* _WHAT THE EXERCISE ASKS_
The entries below hold a line with "stays early when" and a line with "2. Which tiles". Return those lines and all that lie between them, exactly and only.
-------- INPUT DATA --------
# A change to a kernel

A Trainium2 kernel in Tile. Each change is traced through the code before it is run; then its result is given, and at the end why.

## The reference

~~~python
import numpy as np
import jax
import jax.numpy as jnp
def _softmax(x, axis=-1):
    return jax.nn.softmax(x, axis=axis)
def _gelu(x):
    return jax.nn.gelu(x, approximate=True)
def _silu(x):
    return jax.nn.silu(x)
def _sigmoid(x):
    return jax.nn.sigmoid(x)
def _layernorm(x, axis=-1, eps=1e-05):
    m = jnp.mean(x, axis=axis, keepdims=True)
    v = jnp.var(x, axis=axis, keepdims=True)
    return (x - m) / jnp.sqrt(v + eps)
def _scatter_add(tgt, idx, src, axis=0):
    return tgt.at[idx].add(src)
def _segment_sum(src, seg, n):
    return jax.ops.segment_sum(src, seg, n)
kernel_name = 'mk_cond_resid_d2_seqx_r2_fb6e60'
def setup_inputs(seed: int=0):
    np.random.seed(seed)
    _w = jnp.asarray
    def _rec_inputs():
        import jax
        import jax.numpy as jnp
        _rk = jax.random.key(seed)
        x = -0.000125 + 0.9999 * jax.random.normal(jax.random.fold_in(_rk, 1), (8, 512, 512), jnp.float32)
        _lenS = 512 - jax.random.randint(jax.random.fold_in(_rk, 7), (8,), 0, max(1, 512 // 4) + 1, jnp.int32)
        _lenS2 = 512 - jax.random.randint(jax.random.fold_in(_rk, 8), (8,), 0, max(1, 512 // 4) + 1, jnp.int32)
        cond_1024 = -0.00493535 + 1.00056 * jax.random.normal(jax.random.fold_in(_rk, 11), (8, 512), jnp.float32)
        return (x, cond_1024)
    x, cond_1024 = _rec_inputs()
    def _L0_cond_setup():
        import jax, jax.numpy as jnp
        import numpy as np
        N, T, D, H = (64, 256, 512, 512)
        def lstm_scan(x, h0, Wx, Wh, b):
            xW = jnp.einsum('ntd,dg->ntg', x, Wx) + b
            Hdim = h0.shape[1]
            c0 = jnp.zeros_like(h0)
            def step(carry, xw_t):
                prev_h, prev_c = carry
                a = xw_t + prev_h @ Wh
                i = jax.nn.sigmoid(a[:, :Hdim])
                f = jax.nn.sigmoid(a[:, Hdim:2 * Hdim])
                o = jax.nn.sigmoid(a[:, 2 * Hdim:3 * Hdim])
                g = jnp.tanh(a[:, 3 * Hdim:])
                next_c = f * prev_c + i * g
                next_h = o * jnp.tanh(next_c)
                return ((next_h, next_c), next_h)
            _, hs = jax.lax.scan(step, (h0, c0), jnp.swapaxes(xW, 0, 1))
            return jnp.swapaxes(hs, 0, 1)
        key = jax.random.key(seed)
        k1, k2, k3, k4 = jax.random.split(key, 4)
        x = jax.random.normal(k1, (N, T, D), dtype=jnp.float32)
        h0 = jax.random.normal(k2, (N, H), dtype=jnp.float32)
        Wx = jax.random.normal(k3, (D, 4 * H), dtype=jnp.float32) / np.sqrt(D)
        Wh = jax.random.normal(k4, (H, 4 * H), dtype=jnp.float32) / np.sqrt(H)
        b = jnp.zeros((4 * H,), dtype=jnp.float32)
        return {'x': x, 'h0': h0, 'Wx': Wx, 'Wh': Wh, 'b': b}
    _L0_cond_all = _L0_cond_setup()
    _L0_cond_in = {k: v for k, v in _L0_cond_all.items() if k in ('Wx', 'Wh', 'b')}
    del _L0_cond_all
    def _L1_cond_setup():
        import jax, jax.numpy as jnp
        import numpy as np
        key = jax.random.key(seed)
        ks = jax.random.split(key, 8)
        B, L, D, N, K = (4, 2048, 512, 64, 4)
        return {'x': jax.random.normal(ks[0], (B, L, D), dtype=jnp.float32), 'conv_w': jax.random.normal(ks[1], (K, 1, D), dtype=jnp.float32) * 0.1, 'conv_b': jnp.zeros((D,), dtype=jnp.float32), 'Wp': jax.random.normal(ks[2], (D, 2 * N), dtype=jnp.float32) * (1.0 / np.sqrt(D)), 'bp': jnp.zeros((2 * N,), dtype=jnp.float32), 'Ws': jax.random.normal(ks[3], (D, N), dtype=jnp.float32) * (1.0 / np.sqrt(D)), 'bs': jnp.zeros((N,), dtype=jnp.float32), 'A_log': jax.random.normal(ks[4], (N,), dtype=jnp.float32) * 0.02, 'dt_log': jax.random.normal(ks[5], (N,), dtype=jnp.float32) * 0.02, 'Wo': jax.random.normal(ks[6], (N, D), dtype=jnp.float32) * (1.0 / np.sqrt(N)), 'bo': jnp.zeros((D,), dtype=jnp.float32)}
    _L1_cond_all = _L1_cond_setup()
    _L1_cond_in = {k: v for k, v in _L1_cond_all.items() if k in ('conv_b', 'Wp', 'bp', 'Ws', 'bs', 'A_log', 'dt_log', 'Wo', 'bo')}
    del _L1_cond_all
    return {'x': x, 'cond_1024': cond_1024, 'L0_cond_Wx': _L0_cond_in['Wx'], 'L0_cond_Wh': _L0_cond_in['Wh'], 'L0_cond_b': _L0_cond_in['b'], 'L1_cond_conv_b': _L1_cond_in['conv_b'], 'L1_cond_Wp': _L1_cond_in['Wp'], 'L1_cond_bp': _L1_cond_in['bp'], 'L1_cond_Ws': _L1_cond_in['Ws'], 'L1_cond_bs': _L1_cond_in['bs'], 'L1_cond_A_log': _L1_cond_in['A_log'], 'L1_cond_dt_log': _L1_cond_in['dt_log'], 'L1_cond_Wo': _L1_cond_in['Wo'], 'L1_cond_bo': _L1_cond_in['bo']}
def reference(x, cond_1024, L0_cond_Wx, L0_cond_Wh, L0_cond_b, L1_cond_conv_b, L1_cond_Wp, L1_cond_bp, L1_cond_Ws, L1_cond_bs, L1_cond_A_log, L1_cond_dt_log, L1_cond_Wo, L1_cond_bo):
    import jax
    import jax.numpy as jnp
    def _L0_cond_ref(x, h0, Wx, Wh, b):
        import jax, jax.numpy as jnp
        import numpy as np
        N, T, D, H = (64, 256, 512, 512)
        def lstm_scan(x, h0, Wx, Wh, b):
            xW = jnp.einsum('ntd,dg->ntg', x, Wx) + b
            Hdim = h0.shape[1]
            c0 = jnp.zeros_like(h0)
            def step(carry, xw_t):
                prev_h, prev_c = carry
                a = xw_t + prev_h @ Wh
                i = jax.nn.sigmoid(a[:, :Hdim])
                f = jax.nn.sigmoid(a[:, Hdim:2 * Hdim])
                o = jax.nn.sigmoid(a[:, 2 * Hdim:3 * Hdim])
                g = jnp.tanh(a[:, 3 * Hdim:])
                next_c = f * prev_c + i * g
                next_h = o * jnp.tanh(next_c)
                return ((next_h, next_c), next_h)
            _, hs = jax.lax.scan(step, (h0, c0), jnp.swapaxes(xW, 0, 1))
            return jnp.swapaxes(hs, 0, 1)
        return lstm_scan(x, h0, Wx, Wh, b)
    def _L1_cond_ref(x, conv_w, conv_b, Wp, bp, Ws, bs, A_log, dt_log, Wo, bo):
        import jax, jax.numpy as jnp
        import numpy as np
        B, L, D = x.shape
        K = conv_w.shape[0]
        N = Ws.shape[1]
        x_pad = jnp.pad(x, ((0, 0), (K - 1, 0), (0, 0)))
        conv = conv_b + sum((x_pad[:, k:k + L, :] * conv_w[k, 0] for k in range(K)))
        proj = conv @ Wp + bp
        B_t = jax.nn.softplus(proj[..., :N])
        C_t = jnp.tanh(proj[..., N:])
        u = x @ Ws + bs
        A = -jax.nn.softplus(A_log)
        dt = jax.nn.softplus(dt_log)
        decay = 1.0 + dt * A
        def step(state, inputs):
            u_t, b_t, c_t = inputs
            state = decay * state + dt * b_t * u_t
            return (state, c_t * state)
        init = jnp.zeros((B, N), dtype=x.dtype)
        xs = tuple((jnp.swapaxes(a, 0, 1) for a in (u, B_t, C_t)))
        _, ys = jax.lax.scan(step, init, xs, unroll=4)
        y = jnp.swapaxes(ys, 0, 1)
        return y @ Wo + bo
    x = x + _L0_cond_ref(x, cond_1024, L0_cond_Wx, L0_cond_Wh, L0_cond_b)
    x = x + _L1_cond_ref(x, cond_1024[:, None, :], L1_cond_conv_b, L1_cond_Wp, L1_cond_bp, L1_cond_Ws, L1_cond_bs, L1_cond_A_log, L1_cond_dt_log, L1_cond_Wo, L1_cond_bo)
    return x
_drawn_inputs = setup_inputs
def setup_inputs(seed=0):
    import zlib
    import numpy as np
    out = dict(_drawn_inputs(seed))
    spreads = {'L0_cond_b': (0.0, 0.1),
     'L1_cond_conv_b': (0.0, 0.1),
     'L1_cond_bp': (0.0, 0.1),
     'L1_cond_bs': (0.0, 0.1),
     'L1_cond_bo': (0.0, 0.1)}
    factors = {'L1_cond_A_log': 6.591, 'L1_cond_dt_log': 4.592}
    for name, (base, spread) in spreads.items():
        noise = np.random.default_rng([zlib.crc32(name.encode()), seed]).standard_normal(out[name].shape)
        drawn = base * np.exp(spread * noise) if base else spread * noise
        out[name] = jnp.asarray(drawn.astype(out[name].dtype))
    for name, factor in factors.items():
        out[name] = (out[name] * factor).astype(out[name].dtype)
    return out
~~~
--------
-------- INPUT DATA --------
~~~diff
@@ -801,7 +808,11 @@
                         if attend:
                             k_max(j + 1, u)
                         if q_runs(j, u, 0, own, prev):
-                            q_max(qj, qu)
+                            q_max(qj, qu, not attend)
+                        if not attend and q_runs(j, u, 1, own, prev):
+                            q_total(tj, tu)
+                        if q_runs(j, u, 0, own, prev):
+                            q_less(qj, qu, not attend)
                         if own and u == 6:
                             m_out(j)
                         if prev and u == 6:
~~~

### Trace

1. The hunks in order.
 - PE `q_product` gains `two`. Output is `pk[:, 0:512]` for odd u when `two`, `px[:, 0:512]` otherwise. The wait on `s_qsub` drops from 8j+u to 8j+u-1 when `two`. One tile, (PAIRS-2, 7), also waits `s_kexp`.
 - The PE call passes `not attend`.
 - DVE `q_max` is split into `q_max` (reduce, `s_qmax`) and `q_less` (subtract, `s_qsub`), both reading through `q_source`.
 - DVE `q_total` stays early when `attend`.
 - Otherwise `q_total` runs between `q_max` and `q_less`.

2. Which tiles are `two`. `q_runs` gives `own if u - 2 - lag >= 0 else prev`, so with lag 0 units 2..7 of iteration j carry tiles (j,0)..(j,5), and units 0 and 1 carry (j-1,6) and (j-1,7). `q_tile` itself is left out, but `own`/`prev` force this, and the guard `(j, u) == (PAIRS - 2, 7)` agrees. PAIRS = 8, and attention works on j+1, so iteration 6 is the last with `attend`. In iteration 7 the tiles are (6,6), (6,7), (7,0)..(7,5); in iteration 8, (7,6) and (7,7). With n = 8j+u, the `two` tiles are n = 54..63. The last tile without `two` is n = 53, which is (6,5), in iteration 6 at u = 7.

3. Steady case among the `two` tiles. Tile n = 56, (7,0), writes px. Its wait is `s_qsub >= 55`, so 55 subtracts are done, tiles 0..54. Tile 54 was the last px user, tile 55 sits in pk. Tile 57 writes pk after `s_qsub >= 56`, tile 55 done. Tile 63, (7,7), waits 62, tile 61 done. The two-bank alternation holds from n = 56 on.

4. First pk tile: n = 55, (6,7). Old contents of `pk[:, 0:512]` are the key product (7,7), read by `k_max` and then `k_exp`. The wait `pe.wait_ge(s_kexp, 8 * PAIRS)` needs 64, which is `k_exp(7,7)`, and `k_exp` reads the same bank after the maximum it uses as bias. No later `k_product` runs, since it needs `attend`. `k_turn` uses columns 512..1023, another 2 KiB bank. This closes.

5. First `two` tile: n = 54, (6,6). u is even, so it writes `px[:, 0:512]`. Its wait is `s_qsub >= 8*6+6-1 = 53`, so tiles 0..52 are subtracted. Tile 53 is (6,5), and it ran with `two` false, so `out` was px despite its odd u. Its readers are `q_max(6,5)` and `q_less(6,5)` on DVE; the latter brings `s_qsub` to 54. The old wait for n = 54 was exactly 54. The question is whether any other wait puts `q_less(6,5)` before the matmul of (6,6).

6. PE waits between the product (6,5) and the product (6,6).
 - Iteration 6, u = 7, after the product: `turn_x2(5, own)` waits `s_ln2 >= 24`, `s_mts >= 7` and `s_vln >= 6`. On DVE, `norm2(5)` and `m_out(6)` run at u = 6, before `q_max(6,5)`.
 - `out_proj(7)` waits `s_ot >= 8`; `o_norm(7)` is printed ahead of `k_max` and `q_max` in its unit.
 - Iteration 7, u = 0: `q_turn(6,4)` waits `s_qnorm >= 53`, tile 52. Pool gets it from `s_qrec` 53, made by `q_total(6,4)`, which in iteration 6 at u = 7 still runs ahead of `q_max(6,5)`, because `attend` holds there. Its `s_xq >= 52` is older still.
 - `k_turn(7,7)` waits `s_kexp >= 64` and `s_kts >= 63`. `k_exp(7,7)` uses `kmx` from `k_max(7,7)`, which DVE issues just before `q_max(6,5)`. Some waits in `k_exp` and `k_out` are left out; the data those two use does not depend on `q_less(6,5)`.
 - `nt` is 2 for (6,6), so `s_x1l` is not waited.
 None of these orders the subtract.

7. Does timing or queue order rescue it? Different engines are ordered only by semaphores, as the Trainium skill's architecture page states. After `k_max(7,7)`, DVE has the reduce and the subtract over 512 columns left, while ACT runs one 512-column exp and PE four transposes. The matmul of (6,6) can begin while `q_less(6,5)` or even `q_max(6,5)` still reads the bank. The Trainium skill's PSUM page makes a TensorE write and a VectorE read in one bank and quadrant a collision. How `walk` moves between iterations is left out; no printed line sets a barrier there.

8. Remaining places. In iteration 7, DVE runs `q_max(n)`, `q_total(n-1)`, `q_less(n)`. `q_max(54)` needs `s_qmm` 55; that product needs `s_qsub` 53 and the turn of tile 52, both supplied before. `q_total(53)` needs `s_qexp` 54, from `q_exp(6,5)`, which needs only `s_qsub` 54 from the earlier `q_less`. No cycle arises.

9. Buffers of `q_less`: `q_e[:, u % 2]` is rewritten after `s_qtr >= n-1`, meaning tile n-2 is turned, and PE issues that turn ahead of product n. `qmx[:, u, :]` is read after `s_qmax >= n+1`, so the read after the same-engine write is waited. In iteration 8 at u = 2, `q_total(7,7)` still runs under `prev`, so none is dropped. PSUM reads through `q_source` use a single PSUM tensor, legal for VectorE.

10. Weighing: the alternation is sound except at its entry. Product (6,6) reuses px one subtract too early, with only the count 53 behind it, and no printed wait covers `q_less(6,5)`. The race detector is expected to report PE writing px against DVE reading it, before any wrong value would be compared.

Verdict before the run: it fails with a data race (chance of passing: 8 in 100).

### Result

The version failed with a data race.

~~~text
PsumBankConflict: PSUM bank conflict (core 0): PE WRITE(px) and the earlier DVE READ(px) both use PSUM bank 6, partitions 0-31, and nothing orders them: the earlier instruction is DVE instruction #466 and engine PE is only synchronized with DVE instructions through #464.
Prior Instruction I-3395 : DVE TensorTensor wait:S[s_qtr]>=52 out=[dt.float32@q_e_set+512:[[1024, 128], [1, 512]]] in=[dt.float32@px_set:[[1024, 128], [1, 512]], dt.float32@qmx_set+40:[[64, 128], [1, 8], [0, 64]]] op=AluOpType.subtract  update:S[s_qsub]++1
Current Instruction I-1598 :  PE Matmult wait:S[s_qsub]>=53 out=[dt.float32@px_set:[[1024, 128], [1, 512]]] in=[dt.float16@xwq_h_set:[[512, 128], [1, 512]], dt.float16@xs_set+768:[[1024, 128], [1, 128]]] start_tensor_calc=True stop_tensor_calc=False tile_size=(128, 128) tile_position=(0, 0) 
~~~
--------
* _EXERCISE RESPONSE_
 - DVE `q_total` stays early when `attend`.
 - Otherwise `q_total` runs between `q_max` and `q_less`.

2. Which tiles are `two`. `q_runs` gives `own if u - 2 - lag >= 0 else prev`, so with lag 0 units 2..7 of iteration j carry tiles (j,0)..(j,5), and units 0 and 1 carry (j-1,6) and (j-1,7). `q_tile` itself is left out, but `own`/`prev` force this, and the guard `(j, u) == (PAIRS - 2, 7)` agrees. PAIRS = 8, and attention works on j+1, so iteration 6 is the last with `attend`. In iteration 7 the tiles are (6,6), (6,7), (7,0)..(7,5); in iteration 8, (7,6) and (7,7). With n = 8j+u, the `two` tiles are n = 54..63. The last tile without `two` is n = 53, which is (6,5), in iteration 6 at u = 7.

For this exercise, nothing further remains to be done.